Model Formulae • response ~ explanatory variables • The right hand side describes the variables, their interactions, and their non-linearity—it isn’t arithmetic! • To include something in the model: + something • To remove something from the model: - something • Interactions are written * (or A:B) • y ~ A + B + A:B is the same as y~A*B) • Nesting: / (A/B is A+A:B or A+B%in%A) • y ~ A/B • Conditioning is written | • y ~ x | z
Expanded Forms • A*B*C is all the interactions up to A:B:C • A/B/C is A+B%in%A+C%in%B%in%A • (A+B+C)^3 is A*B*C • (A+B+C)^2 is A*B*C - A:B:C • poly(x,n) is a polynomial regression of degree n • I(formula) means the formula ‘as written’ in R. • 1 labels the intercept • Error(A/B/C) can be specified
Use of update • “model <- lm(y~A*B)” • “model2 <- update(model, ~.-A:B)” to get rid of the interaction. • model2 is now lm(y~A+B)
Transforms (Advanced) • Sometimes you need to directly transform the left hand side to get constant variance. This looks like: • lm(log(y)~ I(1/x) + sqrt(z)) • If the left hand side has constant variance already, you can use a ‘link’, defined by family=something in the model formula, and a general linear model (glm) • Families available: • Normal (bell-shaped curve, default) • poisson (count data) • binomial (proportions or binary data) • Gamma (special)
Factor/Parameter Transforms • Used to make the shape of variables closer to ‘normal’, and with constant variance. • More advanced topic, will be mentioned in the summary lecture. If it turns out you need to do this, I’ll provide consulting support (X3227).

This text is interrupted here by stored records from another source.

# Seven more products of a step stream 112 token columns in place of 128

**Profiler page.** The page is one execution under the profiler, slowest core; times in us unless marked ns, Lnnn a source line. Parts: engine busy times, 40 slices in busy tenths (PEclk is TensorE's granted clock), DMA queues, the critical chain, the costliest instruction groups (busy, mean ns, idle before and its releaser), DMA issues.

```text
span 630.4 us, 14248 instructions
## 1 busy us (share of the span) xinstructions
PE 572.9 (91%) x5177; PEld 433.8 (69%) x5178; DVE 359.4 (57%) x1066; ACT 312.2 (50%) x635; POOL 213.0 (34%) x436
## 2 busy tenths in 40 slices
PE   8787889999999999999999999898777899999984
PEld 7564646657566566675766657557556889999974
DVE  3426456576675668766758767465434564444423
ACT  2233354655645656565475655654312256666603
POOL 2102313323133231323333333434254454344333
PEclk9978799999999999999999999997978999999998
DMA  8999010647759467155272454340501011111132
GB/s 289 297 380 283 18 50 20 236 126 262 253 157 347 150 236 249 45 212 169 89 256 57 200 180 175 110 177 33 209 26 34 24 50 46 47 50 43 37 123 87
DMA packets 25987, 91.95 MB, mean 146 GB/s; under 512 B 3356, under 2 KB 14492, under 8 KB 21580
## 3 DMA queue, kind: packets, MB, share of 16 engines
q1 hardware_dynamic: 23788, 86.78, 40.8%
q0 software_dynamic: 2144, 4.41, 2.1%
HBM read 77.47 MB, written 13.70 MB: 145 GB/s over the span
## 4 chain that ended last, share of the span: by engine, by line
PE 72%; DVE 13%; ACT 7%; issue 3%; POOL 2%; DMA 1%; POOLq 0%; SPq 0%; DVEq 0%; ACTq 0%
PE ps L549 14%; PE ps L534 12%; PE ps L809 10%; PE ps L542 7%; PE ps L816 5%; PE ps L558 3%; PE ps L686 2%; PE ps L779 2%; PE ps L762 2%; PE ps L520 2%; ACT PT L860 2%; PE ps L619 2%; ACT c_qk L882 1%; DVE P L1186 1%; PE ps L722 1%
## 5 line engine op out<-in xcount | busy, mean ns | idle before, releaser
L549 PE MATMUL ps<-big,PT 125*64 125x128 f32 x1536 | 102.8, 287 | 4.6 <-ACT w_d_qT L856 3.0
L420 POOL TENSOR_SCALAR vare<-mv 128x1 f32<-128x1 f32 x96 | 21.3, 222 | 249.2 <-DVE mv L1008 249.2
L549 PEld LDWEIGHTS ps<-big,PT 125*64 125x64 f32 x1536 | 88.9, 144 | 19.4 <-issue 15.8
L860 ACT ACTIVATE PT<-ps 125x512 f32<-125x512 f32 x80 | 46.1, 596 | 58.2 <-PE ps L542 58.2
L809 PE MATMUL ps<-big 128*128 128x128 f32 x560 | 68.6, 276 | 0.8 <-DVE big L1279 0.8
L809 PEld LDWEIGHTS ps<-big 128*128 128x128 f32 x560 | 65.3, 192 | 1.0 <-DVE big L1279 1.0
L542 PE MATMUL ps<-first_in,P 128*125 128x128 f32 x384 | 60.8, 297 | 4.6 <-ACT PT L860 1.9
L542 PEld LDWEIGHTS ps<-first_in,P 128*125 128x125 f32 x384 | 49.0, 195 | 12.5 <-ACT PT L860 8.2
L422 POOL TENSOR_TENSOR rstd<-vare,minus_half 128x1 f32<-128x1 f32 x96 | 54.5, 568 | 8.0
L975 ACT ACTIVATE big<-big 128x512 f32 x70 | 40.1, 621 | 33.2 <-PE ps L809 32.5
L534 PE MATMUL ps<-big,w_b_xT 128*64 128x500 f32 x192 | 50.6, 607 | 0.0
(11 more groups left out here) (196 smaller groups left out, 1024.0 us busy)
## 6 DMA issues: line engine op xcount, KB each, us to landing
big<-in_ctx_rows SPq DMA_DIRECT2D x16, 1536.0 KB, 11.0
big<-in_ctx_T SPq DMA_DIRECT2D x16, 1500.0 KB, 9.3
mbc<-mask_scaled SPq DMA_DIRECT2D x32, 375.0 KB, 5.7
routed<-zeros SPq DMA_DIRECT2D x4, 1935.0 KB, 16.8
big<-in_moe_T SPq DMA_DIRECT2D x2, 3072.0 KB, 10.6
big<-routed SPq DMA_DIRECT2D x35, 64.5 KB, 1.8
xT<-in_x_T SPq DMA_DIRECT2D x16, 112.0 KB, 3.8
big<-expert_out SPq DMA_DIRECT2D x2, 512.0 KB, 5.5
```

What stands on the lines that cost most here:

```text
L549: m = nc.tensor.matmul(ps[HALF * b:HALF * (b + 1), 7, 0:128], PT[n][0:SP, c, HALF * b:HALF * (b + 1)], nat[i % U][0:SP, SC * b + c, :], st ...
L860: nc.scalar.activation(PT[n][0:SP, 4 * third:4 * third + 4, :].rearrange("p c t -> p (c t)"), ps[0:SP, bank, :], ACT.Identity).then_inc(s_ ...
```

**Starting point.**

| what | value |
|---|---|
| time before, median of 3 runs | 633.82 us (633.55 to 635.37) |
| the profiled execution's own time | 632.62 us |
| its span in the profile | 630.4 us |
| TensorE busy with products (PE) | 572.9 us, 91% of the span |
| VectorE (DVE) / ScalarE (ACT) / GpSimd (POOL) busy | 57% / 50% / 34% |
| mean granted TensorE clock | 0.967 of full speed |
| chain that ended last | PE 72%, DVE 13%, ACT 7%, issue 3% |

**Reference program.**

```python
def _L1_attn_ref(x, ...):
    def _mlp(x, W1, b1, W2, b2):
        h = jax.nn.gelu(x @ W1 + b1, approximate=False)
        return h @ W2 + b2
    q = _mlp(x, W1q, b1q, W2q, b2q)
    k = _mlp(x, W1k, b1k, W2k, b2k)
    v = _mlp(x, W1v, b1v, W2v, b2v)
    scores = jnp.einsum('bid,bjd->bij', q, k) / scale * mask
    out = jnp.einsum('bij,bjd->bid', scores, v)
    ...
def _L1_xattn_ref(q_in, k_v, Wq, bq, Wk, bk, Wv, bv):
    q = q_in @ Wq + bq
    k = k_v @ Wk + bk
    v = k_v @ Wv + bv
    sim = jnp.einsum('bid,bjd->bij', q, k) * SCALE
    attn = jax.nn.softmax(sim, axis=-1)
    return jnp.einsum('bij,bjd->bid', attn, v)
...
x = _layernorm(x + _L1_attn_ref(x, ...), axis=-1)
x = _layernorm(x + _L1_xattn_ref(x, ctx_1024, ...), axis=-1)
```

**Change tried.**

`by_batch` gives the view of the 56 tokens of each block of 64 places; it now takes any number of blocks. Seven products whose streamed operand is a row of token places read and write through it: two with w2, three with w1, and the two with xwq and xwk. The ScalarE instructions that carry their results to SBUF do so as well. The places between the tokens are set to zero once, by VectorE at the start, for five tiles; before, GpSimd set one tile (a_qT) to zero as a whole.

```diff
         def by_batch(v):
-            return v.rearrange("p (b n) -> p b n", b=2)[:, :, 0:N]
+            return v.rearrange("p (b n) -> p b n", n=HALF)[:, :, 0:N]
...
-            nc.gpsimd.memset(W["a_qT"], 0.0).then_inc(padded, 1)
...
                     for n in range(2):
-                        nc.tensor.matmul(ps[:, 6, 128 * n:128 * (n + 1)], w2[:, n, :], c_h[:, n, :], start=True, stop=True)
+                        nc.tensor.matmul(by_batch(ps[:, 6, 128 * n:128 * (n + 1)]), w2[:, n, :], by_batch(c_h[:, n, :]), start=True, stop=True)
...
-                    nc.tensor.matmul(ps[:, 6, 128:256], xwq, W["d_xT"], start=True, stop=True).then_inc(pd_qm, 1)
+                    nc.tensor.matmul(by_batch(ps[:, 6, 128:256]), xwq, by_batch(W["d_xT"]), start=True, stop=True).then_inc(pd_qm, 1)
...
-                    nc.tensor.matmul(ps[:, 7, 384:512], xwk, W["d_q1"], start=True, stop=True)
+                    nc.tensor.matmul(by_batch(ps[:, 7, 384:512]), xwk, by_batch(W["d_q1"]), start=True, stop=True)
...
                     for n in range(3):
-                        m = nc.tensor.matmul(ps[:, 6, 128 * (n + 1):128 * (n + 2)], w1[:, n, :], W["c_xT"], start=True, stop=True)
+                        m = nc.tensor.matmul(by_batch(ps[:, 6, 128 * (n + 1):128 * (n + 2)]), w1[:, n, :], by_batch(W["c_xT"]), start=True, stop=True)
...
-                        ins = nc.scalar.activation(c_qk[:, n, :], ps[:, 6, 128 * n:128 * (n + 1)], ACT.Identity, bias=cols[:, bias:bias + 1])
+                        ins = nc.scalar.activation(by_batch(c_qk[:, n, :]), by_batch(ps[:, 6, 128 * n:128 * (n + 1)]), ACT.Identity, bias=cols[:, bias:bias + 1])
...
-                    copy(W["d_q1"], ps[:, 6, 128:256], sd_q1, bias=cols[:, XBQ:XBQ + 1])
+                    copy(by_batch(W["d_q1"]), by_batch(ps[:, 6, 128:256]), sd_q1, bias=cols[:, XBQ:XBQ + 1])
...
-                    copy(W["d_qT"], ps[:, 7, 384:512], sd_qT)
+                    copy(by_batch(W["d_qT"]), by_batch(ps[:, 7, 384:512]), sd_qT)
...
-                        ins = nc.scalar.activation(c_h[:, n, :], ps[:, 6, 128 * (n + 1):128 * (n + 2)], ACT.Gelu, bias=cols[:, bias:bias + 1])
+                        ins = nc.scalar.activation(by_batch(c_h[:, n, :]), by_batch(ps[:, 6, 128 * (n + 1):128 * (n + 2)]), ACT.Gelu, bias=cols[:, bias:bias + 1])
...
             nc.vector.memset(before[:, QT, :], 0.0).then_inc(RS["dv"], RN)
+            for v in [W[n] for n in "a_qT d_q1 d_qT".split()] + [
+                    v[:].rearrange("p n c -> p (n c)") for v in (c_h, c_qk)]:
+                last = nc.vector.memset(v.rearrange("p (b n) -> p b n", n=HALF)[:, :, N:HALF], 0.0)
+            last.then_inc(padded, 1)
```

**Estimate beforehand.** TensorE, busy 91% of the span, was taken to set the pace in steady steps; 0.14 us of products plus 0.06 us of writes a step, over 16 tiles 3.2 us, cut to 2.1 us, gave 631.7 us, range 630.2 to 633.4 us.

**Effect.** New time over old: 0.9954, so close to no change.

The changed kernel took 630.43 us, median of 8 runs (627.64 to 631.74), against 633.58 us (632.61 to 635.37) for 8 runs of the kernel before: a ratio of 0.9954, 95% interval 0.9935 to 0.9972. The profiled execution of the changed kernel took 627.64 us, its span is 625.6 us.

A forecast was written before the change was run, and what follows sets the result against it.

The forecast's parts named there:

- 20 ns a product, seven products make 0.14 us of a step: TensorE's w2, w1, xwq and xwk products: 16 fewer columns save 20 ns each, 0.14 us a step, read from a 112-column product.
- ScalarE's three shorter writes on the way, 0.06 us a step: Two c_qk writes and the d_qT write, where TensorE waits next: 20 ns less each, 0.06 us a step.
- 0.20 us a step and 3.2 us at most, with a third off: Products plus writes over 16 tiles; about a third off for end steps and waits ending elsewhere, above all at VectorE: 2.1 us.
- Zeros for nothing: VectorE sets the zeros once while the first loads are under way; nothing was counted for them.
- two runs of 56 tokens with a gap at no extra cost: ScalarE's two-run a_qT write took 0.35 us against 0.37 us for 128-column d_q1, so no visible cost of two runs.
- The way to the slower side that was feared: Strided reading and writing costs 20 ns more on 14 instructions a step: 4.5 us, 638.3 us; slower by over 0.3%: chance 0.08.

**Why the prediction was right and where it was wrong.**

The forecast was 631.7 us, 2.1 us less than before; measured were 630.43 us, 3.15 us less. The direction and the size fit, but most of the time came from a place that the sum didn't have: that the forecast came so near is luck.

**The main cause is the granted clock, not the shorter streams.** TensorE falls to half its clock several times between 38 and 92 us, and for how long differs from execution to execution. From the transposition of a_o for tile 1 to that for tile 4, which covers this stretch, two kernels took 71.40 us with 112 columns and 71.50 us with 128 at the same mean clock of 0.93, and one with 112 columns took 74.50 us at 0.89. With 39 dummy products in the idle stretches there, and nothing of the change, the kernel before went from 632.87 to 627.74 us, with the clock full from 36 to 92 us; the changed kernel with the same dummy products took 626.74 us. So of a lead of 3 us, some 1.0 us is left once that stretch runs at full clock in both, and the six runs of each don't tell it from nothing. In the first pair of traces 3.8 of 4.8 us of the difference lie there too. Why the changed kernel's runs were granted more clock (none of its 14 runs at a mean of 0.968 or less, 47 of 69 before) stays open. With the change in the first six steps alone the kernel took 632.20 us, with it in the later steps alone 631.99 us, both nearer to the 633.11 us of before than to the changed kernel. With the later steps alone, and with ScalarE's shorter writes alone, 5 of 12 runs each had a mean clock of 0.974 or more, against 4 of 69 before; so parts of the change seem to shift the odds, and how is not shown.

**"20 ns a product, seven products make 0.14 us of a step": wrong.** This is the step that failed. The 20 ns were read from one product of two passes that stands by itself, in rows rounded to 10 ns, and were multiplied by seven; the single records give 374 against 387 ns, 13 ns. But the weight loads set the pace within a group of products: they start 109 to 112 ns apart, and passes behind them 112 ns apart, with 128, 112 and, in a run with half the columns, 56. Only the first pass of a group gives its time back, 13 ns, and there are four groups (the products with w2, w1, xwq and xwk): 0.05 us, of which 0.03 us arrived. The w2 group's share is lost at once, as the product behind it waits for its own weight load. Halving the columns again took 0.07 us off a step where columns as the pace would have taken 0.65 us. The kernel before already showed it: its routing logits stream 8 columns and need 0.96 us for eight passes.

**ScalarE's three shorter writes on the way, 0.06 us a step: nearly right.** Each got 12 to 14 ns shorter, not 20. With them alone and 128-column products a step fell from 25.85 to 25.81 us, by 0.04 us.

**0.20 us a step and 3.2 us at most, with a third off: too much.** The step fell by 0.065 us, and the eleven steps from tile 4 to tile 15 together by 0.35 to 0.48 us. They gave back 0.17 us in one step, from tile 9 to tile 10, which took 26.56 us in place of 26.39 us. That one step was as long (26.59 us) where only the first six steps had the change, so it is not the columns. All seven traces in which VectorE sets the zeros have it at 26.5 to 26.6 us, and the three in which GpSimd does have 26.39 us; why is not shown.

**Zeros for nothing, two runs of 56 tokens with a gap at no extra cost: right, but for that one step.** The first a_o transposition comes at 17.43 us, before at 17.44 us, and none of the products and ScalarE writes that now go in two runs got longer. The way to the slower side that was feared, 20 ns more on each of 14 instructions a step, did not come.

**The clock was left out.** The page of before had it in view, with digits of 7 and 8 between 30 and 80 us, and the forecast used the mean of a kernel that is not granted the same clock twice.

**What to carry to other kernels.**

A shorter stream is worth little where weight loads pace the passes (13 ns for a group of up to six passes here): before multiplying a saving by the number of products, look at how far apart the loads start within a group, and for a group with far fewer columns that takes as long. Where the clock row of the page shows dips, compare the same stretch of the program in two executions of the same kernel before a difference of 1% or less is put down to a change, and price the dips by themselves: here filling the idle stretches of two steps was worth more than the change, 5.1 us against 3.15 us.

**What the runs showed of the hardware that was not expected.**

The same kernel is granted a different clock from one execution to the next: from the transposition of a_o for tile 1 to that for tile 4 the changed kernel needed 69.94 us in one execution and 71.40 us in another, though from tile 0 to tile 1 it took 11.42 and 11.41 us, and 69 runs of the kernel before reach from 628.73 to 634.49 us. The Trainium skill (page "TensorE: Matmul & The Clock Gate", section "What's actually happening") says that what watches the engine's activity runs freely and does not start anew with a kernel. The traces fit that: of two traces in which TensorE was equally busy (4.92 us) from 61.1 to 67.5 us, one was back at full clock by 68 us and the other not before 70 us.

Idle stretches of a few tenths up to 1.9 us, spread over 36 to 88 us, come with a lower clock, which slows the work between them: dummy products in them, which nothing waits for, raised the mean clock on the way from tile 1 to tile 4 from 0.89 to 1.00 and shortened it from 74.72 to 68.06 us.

Types of Models • lm(y~x)—linear model (x is a continuous variable) • aov(y~x)—analysis of variance (x is a factor) • aov(y~x+z)—analysis of covariance if x and z include a factor and a continuous explanatory variable. • glm(y~x)—general linear model (like lm but advanced) • Non-constant variance • Non-normal errors • Options include family=poisson, binomial, Gamma, Normal • gam(y~x)—generalised additive model (complex, advanced) • also lme(y~x), nls(y~x), nlme(y~x), loess(y~x), tree(y~x)
Modelling Demonstration • A demonstration will be given in the analysis of covariance slides.
Model Checking (demoed later) • Plot the residuals against • fitted values • explanatory values • sequence of data collection • standard normal deviates • Demo of mcheck
mcheck mcheck <- function (obj, ... ) { rs<-obj$resid fv<-obj$fitted par(mfrow=c(1,2)) plot(fv,rs,xlab="Fitted values",ylab="Residuals") abline(h=0, lty=2) qqnorm(rs,xlab="Normal scores",ylab="Ordered residuals") qqline(rs,lty=2) par(mfrow=c(1,1)) invisible(NULL) }
Observations • Order of factor deletion will matter • Delete the high order interactions (A:B), and high-order terms (I(x^2)) first. • Then delete the remaining terms in decreasing order of importance. • The test you use is anova(), because you’re comparing two models. • Be pragmatic.